Remember to analyze your current position continuously (for example, every quarter) and set your next objectives based on your progress.

3. Analyze your current resources to see what’s missing

When you’re looking to expand internationally, you most likely don’t have everything in place — otherwise, you’d have already expanded, right?

This means that you’ll have to build whatever is lacking.
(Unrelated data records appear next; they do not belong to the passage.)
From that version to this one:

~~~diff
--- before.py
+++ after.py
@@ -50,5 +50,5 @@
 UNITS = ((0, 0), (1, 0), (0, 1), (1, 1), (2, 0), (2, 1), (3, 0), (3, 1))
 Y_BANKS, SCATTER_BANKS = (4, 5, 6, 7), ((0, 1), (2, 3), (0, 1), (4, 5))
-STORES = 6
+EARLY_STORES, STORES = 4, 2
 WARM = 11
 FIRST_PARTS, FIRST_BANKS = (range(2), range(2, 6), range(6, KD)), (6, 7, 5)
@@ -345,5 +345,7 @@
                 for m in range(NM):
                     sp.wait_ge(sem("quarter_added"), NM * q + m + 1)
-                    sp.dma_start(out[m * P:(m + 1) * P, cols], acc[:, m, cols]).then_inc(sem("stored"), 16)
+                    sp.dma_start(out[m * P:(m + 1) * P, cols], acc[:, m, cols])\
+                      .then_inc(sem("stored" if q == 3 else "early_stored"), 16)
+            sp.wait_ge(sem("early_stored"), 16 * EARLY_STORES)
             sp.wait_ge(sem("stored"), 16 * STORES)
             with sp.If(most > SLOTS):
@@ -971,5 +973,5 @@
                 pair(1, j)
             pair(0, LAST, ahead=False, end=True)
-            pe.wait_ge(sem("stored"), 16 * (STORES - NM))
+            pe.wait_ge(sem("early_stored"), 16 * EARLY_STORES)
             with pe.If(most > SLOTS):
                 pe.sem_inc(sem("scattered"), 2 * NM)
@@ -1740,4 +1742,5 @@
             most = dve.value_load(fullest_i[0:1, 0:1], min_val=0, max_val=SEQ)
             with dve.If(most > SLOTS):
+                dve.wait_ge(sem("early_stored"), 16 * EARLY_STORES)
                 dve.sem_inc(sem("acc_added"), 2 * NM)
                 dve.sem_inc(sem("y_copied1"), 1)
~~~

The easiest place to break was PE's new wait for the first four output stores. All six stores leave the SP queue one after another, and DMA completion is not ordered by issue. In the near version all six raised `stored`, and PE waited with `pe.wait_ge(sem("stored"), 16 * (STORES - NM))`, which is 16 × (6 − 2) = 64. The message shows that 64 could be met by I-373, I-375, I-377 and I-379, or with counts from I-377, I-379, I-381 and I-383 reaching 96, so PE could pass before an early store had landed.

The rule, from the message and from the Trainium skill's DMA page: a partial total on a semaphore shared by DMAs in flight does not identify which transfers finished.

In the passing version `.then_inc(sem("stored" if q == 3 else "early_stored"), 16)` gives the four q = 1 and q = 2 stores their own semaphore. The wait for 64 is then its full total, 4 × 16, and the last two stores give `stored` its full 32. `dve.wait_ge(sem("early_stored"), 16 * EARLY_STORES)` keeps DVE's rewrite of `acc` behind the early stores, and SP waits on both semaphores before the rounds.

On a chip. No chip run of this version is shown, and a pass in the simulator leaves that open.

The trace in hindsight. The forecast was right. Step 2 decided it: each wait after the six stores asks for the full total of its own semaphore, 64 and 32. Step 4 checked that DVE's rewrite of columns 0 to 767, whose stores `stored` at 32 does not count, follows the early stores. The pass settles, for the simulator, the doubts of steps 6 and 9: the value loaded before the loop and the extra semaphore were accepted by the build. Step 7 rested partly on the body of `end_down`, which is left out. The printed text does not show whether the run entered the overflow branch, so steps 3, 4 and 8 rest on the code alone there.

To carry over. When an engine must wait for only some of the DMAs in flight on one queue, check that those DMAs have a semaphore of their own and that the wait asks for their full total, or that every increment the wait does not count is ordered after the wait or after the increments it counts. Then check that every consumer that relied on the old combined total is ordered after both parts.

For example, you might be missing different elements:

  • People: Do you have the right people on board to help you manage your international expansion, with the right knowledge and cultural awareness? Disney failed to take into consideration the importance of cultural differences when expanding to France and their HR strategy did not include enough local experts at first — which led to a significant underperformance. Will you be hiring locally? If so, you’ll need to build a comprehensive strategy to hire abroad — and make sure you’re familiar with local employment laws.
  • Skills: Does your team have the right skills? Do you have the right local knowledge? Do some people on the team speak the local language? If there are any major expertise gaps before your expansion, you’ll need to sit with your team and evaluate them carefully.
  • Tech: Do you have the right hardware and software for the expansion? Is your tech stack the best one for scaling your operations?

4. Fill the gaps

Next, it’s time to plug holes and bridge gaps. To expand internationally, you need to recruit and retain strategically and remember to put the employee experience first.

Engaged employees are the driving force behind your success, especially during phases of rapid growth — this is key to developing your team and well worth the investment.

Upskilling your workforce is closely related to employee engagement, too: If you show your employees that you’re willing to invest in their development, help them upskill, and train them for success, they’ll be more engaged.

And this translates into higher profits and sales, according to research by Gallup: up to 23% and 18%, respectively.

 inforgraphic

As we covered above, expansion demands you have the right tools, too. It’s essential to build your tech stack before you expand, and that you use tools that are infinitely scalable and can grow with you.

Here are two successful examples: Airbnb’s tech stack includes Amazon CloudFront, Google Analytics, Braintree, Twilio, and MixPanel, while Netflix is rocking it with Oracle, Amazon SES, Airship, Falcor, and GitHub.

A bad tech stack, on the other hand, can have catastrophic consequences: One in two employees say they’d leave a company due to missing or mismatched software.

5. Set up your business for expansion

Next comes the fun part: setting up the actual systems that will allow you to operate in your target markets.

Here are some of the things you might need to do at this stage:

Open bank accounts if necessary

You need to think about all the pesky hidden costs that come with trading with people globally, such as:

Opening an account with a local bank might not be necessary, especially with services such as Stripe or Wise, but doing so may help you mitigate some of the inherent costs.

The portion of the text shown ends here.